Here’s an example of a distributed system using REST for inter-service communication:

  • A user has come to an online travel booking platform and purchased some airline tickets
  • the UI communicates user actions to a Booking Gateway backend service
  • The UI puts a loading spinner on the screen until Booking Gateway responds
  • meanwhile, the Booking Gateway service sends a http POST request to the Ticket Service to confirm the tickets are available
  • Booking Gateway waits for a response from Ticket Service
  • Once a response is received, Booking Gateway then makes a POST request to the Billing Service to charge the card
  • Booking Gateway waits for a response from Billing Service
  • Once a response is received, Booking Gateway finally updates the UI which removes the spinner and prints a confirmation.
  • Booking Gateway also sends a HTTP request to the Email Service to send user a confirmation

rest diagram

please forgive the amateur diagram - I’m an engineer not an architect

Here are the key points that make this RESTful:

  • the services are using synchronous HTTP request/response communication
  • services own their own “resources”, aka business objects, and they take requests to modify those object. (i.e. create a new credit card charge etc.)

The obvious issue to me here is that one link can break the chain. Say for example the tickets are available, but the Billing Service is already overwhelmed with requests and a 503 Unavailable response is received. What happens to the user experience?

There are many way to handle this. One is to implement an alternative protocol for service communication using 1-way, Asynchronous messaging similar to the one seen in my Mesos example a few weeks back.

In this new approach, services communicate thru a message broker, such as Kafka, instead of direct HTTP calls. Here’s how it might look:

  • A user has come to an online travel booking platform and purchased some airline tickets
  • the UI communicates user actions to a Booking Gateway service
  • Booking gateway responds immediately to the UI request and creates transaction (with a UUID) and puts it into a “pending” state
  • User is informed their transaction is pending - no loading spinner needed
  • Booking gateway drops a message into the Tickets topic about this order
  • Tickets topic is consumed by Ticket Service
  • Ticket Service processes the request and drops a response in the Order Updates topic
  • Booking Gateway consumes the Order Updates topic
  • Once Booking Gateway gets an update on the transaction, it changes the internal state for the order and sends a new message to the Billing topic
  • Meanwhile, the UI can poll the Booking Gateway and find out that its order has changed state
  • Billing Service consumes from Billing topic, processes the message and drops an update in the Order Updates topic when finished
  • Booking Gateway service consumes the message, updates the order state and sends a message to the Email topic

broker diagram

holy shit that is a crappy diagram - don’t quit your day job

In this new pattern, we have Actors sending Messages to topics and then moving on to their next order of business.
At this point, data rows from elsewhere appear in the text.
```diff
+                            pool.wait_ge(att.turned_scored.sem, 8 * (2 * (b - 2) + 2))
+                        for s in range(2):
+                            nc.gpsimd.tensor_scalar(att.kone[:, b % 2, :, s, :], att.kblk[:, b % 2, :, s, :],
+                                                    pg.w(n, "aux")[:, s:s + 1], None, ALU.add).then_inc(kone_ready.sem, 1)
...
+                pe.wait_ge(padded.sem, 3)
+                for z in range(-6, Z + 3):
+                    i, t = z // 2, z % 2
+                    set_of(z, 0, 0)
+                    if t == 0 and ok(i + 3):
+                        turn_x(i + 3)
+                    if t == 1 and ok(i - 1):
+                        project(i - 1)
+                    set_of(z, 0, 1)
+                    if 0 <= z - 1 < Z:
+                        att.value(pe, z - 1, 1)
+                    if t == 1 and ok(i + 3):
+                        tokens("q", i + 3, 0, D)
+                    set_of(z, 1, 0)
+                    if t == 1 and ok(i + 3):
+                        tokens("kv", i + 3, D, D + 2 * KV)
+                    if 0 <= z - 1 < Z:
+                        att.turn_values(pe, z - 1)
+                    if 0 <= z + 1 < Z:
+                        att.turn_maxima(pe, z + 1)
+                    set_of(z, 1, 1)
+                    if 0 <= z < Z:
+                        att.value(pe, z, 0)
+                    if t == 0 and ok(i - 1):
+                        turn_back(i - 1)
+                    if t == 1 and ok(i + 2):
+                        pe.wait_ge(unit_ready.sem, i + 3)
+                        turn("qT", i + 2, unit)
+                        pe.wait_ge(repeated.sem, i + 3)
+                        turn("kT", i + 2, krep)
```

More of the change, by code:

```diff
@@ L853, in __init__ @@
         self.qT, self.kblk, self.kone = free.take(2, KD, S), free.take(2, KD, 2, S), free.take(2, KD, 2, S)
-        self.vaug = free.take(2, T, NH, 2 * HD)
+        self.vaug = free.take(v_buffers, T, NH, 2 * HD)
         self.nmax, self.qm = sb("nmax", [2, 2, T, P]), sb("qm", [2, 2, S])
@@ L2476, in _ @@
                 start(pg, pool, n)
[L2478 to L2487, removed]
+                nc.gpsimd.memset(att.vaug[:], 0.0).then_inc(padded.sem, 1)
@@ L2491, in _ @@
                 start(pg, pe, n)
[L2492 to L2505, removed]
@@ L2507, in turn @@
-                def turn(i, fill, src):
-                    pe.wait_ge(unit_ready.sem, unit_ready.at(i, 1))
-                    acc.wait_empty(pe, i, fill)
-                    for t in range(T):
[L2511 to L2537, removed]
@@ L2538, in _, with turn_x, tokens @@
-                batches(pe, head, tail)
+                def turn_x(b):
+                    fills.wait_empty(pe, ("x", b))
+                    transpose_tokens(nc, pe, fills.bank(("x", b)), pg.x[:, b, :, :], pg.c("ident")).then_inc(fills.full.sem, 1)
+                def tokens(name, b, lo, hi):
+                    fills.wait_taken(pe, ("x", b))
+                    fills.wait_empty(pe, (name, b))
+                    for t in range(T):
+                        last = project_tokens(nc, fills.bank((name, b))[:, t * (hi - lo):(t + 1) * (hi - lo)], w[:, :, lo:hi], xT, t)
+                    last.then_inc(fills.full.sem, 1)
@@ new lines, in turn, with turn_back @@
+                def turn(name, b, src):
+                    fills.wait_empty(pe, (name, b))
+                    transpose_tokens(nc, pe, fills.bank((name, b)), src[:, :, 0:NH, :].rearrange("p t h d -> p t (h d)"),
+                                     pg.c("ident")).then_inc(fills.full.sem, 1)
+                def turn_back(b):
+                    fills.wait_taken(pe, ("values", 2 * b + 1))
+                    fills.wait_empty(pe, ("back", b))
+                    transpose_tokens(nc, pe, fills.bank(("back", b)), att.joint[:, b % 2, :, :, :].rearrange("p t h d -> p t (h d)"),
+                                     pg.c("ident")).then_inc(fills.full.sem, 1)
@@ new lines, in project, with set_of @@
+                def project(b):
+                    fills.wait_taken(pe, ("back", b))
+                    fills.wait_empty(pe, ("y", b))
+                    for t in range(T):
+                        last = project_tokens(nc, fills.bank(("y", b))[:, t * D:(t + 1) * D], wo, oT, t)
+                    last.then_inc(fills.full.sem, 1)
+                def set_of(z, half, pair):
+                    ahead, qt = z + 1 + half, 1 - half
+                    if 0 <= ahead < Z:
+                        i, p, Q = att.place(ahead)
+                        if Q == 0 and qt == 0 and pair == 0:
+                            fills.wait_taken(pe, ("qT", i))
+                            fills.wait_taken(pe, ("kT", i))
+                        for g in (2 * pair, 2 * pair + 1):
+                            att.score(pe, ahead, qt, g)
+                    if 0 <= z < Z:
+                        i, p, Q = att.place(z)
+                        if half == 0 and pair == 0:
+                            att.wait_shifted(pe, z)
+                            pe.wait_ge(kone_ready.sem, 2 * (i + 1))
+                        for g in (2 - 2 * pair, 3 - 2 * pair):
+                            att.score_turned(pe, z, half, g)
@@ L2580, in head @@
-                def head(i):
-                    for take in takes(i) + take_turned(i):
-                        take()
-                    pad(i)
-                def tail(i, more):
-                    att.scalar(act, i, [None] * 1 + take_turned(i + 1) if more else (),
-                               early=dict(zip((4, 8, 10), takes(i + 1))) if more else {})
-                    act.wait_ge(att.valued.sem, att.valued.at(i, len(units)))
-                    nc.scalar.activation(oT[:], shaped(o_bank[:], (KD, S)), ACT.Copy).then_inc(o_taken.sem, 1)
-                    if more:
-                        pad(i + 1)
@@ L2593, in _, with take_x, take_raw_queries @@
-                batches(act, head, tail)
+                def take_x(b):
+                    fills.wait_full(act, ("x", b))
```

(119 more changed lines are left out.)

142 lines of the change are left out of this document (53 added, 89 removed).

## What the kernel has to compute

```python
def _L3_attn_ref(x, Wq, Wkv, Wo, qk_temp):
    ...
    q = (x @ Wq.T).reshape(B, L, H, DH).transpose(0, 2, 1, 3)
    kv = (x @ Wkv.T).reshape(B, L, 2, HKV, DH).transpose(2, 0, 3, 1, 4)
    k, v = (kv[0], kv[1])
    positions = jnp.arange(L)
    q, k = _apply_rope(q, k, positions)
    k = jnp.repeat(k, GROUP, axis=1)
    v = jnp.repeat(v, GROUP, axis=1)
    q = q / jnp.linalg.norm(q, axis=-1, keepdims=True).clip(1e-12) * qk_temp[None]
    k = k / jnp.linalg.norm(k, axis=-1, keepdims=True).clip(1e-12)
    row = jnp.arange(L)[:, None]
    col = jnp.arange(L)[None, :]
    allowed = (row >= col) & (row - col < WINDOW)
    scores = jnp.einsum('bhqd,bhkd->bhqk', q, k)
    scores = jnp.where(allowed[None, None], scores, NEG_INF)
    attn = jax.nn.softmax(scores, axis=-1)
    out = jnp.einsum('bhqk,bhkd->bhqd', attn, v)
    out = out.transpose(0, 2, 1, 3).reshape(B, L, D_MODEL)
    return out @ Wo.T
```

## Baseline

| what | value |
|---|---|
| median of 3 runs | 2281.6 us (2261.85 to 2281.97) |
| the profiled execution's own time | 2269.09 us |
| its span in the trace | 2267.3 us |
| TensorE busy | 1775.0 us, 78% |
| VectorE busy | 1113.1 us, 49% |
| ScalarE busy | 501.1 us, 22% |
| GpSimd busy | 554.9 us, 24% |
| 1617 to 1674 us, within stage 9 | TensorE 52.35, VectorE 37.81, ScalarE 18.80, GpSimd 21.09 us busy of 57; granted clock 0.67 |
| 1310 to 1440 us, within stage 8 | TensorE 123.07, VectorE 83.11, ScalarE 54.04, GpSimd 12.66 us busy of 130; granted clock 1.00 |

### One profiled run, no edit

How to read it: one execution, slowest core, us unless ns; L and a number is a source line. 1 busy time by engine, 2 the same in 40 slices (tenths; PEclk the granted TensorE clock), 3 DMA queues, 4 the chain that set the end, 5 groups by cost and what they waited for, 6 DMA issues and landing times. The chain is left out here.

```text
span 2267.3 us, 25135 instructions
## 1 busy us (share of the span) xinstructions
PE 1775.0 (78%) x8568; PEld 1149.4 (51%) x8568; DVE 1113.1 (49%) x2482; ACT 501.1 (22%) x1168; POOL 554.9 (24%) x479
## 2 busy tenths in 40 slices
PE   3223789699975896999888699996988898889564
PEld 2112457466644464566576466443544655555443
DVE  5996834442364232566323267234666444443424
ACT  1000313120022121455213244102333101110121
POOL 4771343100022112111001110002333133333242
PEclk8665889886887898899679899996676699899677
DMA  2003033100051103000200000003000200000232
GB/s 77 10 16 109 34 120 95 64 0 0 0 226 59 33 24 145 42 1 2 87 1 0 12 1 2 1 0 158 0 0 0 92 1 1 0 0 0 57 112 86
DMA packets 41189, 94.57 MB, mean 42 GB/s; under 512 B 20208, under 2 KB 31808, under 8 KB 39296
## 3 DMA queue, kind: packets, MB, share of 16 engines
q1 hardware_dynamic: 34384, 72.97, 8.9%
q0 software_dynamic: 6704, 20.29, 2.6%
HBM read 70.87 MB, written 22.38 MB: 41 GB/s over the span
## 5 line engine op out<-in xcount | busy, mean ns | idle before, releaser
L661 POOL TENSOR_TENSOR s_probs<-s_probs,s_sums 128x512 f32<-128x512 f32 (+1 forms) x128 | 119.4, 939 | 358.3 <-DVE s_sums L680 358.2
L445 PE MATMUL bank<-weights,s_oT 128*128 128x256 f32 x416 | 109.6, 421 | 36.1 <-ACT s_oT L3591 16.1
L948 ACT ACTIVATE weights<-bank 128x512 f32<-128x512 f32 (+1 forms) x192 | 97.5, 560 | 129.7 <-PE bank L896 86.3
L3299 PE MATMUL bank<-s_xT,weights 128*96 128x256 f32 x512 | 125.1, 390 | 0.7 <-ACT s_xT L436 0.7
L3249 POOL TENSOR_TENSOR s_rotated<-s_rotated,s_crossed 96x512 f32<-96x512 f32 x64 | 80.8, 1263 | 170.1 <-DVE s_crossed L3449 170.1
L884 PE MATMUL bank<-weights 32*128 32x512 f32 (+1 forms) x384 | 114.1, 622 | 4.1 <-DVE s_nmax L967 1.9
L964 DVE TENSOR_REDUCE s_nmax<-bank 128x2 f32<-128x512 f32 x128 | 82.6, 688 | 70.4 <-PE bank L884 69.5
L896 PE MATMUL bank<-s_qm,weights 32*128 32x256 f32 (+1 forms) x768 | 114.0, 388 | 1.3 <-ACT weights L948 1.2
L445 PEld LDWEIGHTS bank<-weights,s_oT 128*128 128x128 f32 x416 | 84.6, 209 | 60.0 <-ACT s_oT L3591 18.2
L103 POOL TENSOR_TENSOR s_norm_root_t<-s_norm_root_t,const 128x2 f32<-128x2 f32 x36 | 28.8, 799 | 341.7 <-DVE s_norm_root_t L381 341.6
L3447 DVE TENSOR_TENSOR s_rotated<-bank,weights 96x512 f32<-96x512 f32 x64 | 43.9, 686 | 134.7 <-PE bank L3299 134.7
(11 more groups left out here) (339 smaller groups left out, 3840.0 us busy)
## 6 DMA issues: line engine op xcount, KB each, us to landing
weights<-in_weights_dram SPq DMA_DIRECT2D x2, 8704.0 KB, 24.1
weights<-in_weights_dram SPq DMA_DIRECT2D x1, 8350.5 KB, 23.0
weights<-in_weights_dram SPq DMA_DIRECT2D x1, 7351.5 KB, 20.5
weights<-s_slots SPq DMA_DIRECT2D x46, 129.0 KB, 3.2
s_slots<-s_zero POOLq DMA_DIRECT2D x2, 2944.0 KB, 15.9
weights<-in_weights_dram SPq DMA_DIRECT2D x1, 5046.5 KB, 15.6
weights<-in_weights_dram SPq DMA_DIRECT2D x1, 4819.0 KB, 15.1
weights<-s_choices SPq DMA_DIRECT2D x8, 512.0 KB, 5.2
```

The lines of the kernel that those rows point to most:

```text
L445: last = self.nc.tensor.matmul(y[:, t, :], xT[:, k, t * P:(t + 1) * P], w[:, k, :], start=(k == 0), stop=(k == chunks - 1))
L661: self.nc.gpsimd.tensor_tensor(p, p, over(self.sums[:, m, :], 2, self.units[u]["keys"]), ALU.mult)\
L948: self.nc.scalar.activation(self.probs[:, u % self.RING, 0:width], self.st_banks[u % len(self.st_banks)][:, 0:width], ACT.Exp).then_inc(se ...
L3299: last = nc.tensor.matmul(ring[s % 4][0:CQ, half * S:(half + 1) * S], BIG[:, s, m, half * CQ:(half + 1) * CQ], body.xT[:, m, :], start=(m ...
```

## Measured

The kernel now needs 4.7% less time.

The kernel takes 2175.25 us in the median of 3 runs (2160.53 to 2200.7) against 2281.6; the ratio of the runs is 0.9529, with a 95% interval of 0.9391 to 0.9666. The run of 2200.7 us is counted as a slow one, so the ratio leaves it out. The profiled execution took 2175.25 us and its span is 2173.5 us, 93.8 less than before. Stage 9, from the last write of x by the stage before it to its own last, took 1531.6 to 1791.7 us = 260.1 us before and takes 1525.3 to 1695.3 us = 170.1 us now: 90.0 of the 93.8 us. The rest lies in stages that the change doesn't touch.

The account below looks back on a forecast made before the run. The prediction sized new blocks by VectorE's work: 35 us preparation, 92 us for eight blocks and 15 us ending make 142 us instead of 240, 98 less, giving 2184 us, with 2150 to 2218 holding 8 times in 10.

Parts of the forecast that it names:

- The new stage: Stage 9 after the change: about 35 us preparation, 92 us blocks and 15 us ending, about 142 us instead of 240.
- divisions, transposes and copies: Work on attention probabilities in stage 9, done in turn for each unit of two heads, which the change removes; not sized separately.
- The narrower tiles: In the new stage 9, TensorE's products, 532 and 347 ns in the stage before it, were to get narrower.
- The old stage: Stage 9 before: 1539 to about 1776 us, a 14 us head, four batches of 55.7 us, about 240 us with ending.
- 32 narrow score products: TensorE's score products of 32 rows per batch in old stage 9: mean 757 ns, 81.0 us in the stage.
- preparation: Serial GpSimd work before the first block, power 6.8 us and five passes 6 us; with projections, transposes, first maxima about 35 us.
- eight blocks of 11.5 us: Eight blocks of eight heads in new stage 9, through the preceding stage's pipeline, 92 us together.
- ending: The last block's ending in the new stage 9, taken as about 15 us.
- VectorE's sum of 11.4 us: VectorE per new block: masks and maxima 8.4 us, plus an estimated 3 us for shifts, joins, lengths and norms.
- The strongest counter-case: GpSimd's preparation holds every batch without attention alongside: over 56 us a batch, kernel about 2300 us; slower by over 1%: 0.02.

There’s no waiting around for a response, or breaking when another service is down (unless the messaging broker system is down…that’s a whole another situation)

The nice thing about this model is that messages are not lost in the HTTP abyss if a service call fails…messages live in topics and consumers can come back online and continue reading them, never missing a message. This means the state of the system will “eventually” be correct. Additionally the state of the system is easy to reason about by checking expected state against actual state using consumer offsets for example.